When judgment was finally handed down last Friday, the case was in its 67th month, and only four of the original nine accused were found guilty.

And so the day that links these two African women is a day of recognition - one for achievement and one for justice, however delayed.

What grates, though, is the inequality that starkly differentiates their lives: one's womanhood is prized and the other's earns her a death sentence. The one is the president of an African nation, the other the victim of African men's incomprehensible discrimination.

So who will honour Nkonyana, besides the various NGOs who followed the trial?

Afriforum would ululate - if they could do a proper African yodel - when they beat Julius Malema in the Equality Court.

The Young Communist League spits condemnation at Archbishop Emeritus Desmond Tutu as if he is a mangy, unloved squatter-camp mongrel.

Mogoeng Mogoeng, our recently appointed chief justice, belongs to a church that offers to lead gays and lesbians out of their damned sexual orientation.

It was only organisations such as the Social Justice Network, the Treatment Action Campaign and gender NGOs that relentlessly kept this young woman's case alive.

When magistrate Raadiya Whaten sentenced her killers, there was no minister for women, children and persons with disabilities to applaud the fact that justice had finally arrived for Nkonyana.

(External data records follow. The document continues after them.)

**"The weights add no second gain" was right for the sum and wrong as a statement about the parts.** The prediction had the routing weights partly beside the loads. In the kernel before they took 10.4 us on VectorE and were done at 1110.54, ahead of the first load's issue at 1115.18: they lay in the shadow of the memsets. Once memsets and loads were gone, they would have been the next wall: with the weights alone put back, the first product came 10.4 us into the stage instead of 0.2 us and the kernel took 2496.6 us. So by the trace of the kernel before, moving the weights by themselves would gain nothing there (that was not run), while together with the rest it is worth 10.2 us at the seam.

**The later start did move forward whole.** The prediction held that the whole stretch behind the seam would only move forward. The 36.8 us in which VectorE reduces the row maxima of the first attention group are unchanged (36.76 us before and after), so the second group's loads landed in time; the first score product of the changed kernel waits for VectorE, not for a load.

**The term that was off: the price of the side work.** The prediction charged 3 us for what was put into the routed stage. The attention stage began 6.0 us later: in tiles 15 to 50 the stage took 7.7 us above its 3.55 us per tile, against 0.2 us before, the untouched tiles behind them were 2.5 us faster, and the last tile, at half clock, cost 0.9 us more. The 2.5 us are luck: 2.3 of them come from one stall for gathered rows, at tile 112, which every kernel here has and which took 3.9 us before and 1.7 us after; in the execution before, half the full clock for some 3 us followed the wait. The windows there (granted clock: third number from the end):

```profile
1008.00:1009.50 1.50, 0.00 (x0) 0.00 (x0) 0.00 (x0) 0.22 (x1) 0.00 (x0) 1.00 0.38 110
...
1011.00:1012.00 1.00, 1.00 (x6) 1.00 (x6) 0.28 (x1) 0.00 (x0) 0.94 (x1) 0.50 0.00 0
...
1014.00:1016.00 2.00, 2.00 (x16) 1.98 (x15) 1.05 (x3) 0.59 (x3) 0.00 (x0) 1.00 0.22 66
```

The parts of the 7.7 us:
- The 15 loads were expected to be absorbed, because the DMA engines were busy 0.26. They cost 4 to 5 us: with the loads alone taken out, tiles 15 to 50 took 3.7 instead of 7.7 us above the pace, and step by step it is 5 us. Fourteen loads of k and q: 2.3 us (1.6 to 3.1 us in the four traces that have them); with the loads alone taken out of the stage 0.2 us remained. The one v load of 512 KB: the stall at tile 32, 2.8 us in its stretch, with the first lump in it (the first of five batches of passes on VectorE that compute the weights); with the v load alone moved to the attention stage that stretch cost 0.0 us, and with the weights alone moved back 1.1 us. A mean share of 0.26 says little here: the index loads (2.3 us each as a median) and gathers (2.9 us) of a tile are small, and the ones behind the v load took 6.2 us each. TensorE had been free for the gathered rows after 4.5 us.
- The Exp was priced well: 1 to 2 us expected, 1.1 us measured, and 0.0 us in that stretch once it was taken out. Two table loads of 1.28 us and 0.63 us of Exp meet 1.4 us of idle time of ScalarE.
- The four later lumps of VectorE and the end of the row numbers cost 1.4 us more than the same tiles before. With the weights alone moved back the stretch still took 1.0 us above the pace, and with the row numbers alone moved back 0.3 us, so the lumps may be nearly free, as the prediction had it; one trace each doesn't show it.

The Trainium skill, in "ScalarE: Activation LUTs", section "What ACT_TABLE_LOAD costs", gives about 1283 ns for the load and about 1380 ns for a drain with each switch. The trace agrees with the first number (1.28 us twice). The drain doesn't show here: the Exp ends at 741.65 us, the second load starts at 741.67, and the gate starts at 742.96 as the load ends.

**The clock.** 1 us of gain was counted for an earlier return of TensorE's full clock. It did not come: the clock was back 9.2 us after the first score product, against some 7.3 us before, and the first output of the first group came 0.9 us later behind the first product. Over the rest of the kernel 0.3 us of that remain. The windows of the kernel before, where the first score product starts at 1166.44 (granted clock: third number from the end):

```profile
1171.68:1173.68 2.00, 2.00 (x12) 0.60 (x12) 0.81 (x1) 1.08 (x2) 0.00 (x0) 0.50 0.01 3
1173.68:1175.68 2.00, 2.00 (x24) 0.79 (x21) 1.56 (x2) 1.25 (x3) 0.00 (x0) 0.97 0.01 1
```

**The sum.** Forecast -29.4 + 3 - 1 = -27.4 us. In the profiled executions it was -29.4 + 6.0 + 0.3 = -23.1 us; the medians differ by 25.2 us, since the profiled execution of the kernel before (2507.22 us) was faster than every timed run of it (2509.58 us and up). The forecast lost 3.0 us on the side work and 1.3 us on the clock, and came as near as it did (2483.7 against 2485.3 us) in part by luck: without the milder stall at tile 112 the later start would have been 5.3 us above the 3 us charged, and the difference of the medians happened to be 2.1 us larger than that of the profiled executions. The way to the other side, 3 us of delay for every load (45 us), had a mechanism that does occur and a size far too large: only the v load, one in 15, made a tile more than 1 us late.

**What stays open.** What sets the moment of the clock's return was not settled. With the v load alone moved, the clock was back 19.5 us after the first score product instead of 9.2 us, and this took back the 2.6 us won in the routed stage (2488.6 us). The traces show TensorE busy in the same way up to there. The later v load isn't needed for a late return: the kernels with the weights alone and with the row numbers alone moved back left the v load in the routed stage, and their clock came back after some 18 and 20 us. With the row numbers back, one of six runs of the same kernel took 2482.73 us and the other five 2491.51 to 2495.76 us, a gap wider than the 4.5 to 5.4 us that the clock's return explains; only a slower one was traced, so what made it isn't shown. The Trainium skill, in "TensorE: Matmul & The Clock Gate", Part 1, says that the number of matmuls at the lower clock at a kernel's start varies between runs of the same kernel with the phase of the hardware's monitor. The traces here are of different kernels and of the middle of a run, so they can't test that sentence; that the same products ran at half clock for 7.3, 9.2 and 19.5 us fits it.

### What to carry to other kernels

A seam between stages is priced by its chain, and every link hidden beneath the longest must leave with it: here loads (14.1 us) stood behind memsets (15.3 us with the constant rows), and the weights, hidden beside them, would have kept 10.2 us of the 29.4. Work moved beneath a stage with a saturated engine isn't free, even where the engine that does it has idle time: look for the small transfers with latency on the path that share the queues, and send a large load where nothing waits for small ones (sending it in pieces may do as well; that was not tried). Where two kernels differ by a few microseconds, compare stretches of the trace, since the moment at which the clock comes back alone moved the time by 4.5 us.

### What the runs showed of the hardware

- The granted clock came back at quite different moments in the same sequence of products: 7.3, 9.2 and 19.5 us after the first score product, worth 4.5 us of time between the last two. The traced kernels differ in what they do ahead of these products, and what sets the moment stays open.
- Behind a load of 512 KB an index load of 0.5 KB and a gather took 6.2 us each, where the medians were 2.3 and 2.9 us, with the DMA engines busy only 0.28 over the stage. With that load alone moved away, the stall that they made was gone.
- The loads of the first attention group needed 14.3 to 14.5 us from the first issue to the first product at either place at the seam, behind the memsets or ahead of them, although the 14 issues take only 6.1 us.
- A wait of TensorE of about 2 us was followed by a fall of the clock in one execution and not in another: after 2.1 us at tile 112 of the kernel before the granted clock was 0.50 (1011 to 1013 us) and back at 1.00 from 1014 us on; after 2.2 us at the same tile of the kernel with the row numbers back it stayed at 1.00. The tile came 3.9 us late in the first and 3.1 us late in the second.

Oh, but I forget, this minister would not be seen near a dead or living lesbian.

Minister Lulu Xingwana, while arts and culture custodian, had deemed lesbians to be immoral after viewing an exhibition by "them" which her department had sponsored last year.

Then she said: "Our mandate is to promote social cohesion and nation-building. I left the exhibition because it expressed the very opposite of this. It was immoral, offensive and going against nation-building."

Lesbians are obviously not her cup of tea or part of her current portfolio of managing the nation's minorities.

I'm not a lesbian, but I am a woman. I might never be subjected to a chauvinistic society's scorn, but Nkonyana was part of me. Her death makes a mockery of a beautiful constitution, while the delayed outcome of her trial indicts our criminal justice system.

And it negates our Bill of Rights, described in its preamble as the "cornerstone of democracy in SA. It enshrines the rights of all people in our country and affirms the democratic values of human dignity, equality and freedom."

There is, by the way, a second connection between the two women: Sirleaf-Johnson took office in 2006, the very year Nkonyana was murdered.

Five years after ascending to the highest office in Liberia, Sirleaf-Johnson was recognised with a Nobel prize. Nkonyana merely got justice - something that should never have been in dispute.